Not exactly. The jury is explicitly allowed to infer that the suspect had a reason to hide something if they rely in court on something that they refused to reveal during interviews.
Is that strictly the case? I thought it was more like "if you remain silent initially that can be used against you if you later try to make statements in your defense"
My understanding is that it's both. If you bring up an alibi during trial, but never mentioned it during interrogation, it is an indication of guilt. If you don't say anything at all during either trial, or interrogation, it is also an indication of guilt.
I'm not sure how much difference it makes in practice. It's the jury that decide. A jury in the US might equally be suspicious of an alibi that the defendant didn't mention until late in the process.
Also, it's not really true that merely remaining silent is taken to be an indication of guilt. The point is that an adverse inference may be drawn from silence in basically the same way that an adverse inference may be drawn from a statement made to police. The prosecution can't just say "the defendant said nothing when questioned and is therefore guilty".

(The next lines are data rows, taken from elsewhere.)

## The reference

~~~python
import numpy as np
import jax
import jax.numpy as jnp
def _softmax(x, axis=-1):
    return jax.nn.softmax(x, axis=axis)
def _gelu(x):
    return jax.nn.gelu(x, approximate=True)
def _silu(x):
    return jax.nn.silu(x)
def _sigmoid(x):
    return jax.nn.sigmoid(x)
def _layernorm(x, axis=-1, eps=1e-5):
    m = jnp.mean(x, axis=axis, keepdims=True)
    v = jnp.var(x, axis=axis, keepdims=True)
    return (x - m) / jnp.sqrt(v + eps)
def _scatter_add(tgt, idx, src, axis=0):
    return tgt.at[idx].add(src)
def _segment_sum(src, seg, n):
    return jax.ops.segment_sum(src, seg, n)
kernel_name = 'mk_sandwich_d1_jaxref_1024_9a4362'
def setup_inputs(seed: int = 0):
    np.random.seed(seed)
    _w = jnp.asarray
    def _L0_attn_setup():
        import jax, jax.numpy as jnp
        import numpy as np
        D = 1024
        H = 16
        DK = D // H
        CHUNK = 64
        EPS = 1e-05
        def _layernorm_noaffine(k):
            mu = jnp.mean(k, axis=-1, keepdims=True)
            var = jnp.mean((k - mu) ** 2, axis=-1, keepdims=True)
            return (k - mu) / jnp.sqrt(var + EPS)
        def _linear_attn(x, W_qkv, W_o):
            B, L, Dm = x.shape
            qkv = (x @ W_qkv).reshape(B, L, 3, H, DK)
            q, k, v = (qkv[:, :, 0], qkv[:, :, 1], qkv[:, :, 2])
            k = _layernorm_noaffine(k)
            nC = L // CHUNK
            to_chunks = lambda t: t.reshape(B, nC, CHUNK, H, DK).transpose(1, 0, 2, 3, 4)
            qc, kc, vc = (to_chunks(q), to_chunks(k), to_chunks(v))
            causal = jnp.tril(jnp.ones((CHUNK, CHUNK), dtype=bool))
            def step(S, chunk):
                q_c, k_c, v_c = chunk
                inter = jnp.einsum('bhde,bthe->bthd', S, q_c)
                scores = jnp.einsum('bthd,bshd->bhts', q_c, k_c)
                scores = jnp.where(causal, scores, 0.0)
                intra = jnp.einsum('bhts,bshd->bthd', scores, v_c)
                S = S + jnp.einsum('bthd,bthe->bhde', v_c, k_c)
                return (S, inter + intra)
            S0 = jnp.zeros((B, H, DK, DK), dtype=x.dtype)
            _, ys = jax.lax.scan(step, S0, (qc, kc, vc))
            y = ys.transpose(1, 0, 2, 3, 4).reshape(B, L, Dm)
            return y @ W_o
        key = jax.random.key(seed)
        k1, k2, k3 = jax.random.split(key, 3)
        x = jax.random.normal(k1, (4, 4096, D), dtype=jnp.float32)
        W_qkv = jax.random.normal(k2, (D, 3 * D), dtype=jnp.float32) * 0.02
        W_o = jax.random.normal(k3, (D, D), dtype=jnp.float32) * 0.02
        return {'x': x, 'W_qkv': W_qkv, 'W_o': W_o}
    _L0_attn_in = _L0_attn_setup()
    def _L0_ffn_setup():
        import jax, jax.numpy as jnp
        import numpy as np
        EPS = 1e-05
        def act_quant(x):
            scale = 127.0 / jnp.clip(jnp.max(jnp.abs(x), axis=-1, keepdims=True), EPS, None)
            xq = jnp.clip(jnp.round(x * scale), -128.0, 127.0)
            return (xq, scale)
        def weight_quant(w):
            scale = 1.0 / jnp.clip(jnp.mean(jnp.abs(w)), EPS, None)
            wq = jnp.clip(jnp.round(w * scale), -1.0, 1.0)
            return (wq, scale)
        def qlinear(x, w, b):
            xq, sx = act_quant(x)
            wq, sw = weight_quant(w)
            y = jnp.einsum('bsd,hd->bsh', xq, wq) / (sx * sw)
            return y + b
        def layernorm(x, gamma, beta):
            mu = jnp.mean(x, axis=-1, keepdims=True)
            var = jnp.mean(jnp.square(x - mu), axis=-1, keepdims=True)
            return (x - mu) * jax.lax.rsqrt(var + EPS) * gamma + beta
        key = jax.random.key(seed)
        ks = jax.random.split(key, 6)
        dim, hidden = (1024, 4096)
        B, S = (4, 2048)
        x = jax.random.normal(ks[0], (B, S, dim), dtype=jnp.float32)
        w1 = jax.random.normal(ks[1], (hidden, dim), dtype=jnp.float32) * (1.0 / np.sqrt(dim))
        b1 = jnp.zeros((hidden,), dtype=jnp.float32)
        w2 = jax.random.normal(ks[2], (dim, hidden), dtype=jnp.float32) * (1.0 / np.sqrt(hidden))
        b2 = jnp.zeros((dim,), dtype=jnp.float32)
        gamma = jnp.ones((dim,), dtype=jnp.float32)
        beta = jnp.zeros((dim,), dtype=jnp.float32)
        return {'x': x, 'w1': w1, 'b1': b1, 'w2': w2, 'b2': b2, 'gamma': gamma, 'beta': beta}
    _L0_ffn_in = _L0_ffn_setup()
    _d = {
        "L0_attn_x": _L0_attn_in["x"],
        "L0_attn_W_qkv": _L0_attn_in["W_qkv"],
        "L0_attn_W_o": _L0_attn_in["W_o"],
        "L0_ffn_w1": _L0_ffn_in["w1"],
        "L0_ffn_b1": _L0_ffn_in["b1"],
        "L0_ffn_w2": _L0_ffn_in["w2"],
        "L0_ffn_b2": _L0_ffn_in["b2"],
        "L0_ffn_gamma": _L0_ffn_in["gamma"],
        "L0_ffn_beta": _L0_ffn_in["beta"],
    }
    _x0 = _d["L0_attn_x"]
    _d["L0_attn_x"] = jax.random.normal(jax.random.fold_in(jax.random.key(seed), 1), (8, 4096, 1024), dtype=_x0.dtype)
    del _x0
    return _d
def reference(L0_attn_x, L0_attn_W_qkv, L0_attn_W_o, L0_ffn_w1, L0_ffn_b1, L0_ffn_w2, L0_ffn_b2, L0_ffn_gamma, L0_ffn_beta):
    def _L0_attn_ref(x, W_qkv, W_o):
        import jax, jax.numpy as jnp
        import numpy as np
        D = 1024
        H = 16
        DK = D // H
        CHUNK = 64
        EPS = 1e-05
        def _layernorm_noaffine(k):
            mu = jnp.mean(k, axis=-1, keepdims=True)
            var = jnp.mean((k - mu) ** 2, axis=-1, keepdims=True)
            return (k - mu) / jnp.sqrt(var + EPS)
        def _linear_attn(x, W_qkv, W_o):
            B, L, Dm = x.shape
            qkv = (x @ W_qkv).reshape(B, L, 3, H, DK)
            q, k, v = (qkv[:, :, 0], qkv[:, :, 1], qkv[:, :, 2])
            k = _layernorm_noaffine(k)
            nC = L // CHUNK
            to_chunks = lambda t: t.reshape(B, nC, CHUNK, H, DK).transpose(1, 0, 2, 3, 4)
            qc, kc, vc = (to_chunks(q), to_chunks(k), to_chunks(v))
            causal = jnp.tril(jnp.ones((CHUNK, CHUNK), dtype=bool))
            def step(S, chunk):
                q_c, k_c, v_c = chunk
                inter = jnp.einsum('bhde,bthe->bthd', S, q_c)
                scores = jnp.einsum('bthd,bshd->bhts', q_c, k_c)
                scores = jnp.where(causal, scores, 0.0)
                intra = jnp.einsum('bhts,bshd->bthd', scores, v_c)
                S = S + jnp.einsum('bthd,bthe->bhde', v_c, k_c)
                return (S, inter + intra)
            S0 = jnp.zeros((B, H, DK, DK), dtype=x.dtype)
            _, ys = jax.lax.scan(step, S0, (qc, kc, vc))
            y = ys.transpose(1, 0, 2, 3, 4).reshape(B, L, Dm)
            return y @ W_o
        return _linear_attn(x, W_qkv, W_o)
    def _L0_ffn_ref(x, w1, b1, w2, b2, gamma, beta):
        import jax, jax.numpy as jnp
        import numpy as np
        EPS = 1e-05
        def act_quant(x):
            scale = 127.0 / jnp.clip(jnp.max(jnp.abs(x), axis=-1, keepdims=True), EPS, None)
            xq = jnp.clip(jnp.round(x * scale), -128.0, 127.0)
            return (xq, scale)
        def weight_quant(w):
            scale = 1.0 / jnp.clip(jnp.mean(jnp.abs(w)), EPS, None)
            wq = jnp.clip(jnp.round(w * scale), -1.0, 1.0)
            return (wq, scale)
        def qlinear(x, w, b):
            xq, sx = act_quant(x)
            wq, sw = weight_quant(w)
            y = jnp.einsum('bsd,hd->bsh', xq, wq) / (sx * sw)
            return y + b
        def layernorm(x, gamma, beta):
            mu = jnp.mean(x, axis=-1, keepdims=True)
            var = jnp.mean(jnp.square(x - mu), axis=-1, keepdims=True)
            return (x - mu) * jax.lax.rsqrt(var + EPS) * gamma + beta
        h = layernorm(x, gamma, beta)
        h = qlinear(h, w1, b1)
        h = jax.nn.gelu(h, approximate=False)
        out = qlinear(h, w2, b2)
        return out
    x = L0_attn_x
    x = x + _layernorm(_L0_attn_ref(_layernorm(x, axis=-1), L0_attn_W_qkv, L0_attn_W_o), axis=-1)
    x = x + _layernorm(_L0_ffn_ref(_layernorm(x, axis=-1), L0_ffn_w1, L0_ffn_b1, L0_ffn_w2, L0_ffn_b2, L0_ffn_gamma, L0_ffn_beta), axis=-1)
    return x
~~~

The jury can, of course, decide to convict a ham sandwich, or to let a blood-on-his-hands killer go, but the instructions given to the jury differ. That difference matters. If it didn't, the US could safely do away with the fifth amendment, and nothing of value would be lost.[1]
The point is that in the US, the prosecutor can't even suggest (well, they can suggest, but an objection will be raised) that the defendant's silence is an indication of guilt.
[1] Anyone who was compelled to testify against themselves would just point out that they did so under duress, and surely, a reasonable jury would throw that testimony out. I certainly would. For some reason though, we don't expect juries to be reasonable on this point.
I'm not seeing the analogy with the Fifth Amendment. The point about the Fifth Amendment is that you can't be punished for refusing to offer self-incriminating testimony (e.g. by being held in contempt of court). So it's not merely protecting you from whatever prejudices the jury might have about someone who refuses to testify. It's preventing you from being punished for the mere act of refusing to testify (whereas you cannot punish someone in the UK merely for refusing to answer police questions – except in a handful of very specific circumstances).
Indeed, yes, prosecutors have more free rein in the UK to suggest to the jury that someone's silence during question is incriminating. I just wonder if this makes much of a difference in practice. Do you know of any examples of cases in Britain where a conviction would most likely not have been obtained if the prosecutors were not permitted to do this?